Edmondson, Amy. “Psychological Safety and Learning Behavior in Work Teams.” Administrative Science Quarterly, 1999 (JSTOR link)
What Google Learned From Its Quest to Build the Perfect Team (2016), Charles Duhigg, The New York Times
How to build psychological safety in your remote team (2019), Rajiv Ayyangar, Tandem blog
[6] In a randomized controlled trial of 52 software teams, Riedl and Woolley (2016) found "bursty" communication patterns in the most productive teams (link). While this was correlation, not causation, it's consistent with our observations of communication patterns in Tandem. The optimal cadence for creativity and execution is likely some mix of rapid communication and uninterrupted independent work - a compromise between the Maker's and Manager's schedule.
"People often think that constant communication is most effective, but actually, we find that bursts of rapid communication, followed by longer periods of silence, are telltale signs of successful teams."
— Riedl & Woolley
[7] See [1].
[8] Kevin Kwok (investor in Discord, Figma, and now Tandem) independently came to similar conclusions as we did, and observed the need for Discord-for-work, naming the "meta-layer" concept in his 2019 essay The Arc of Collaboration. Highly recommended.

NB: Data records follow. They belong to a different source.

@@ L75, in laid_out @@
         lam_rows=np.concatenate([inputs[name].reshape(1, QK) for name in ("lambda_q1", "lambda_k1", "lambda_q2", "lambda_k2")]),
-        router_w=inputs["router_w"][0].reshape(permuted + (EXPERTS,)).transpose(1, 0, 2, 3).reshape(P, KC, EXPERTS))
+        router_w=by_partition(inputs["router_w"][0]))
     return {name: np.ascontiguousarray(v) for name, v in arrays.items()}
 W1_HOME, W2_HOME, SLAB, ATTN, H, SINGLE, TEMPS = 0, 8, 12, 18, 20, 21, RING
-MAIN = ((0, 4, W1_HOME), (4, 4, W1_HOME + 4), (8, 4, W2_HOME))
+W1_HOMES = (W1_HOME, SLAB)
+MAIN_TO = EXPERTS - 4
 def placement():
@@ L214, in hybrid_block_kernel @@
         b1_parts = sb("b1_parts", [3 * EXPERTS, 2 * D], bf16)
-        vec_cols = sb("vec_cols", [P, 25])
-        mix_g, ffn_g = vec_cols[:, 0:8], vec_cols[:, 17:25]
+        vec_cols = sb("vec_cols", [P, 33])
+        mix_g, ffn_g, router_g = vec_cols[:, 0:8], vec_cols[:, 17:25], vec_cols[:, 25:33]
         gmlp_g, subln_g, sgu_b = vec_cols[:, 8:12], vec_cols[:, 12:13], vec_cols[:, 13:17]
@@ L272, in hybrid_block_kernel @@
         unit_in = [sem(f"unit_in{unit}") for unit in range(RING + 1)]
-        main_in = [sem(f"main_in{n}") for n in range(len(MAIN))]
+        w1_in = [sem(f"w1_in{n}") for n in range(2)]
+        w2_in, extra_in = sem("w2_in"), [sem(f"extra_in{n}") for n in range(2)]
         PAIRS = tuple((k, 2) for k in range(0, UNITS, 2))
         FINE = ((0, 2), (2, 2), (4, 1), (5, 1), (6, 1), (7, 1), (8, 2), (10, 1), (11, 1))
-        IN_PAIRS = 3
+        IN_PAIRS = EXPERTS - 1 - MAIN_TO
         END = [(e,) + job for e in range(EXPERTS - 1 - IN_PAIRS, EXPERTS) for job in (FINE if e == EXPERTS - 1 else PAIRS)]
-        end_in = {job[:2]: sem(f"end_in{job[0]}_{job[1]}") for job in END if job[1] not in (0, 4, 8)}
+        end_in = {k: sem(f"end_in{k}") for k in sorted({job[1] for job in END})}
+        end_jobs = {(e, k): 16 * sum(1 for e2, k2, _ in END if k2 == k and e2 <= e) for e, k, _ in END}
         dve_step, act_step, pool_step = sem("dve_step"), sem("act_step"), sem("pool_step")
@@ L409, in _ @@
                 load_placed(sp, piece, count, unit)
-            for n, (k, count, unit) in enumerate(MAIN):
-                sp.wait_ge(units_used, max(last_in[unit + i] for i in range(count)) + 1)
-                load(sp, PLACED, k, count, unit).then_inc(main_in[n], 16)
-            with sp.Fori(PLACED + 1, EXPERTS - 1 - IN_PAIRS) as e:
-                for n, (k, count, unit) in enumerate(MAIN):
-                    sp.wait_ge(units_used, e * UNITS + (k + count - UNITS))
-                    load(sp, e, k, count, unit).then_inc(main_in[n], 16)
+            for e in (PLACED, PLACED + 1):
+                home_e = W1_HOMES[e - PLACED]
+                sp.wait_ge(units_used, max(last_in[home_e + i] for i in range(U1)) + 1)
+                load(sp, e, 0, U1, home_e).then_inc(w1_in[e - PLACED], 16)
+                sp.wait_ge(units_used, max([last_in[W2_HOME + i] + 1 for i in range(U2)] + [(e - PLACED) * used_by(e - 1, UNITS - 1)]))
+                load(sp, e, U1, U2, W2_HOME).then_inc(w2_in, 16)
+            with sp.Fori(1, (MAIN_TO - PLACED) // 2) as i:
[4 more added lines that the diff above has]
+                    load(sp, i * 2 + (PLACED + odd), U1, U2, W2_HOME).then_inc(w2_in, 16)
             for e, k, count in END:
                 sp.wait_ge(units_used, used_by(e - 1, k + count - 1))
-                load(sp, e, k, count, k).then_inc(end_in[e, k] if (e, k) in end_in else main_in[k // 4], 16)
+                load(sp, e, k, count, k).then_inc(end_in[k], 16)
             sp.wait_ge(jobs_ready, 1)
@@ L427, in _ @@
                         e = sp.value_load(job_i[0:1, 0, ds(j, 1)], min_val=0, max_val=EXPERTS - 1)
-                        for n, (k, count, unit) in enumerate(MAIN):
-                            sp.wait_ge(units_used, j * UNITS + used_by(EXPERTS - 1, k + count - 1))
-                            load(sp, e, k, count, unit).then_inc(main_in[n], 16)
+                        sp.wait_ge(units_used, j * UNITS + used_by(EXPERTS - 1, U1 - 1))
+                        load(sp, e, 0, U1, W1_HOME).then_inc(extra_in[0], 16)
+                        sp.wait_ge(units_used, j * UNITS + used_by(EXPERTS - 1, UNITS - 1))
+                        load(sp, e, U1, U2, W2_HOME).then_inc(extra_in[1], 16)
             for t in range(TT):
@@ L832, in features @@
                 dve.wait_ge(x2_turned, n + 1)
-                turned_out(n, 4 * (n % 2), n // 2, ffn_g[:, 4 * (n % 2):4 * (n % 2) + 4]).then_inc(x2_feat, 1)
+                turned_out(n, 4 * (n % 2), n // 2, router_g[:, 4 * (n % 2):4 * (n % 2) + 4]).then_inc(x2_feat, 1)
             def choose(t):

"Discord is the best analog for what should exist. For a while Slack and Discord were compared to each other as competitors. As Discord has focused squarely in gaming, and Slack in companies this comparison has been used less and less.
But this misses the main distinction between Slack and Discord.
Discord is actually two products bundled into one. It *is* a messaging app that looks akin to Slack. But it is *also* a meta-layer that runs across all games."
— Kevin Kwok
[9] This interface has long been a personal inspiration for me. It was prototyped at MIT's Media Lab and built, in real life, by Oblong Industries. Oblong's co-founder, Kwindla Kramer, later founded Daily.co, which is making real-time video possible for a new generation of apps.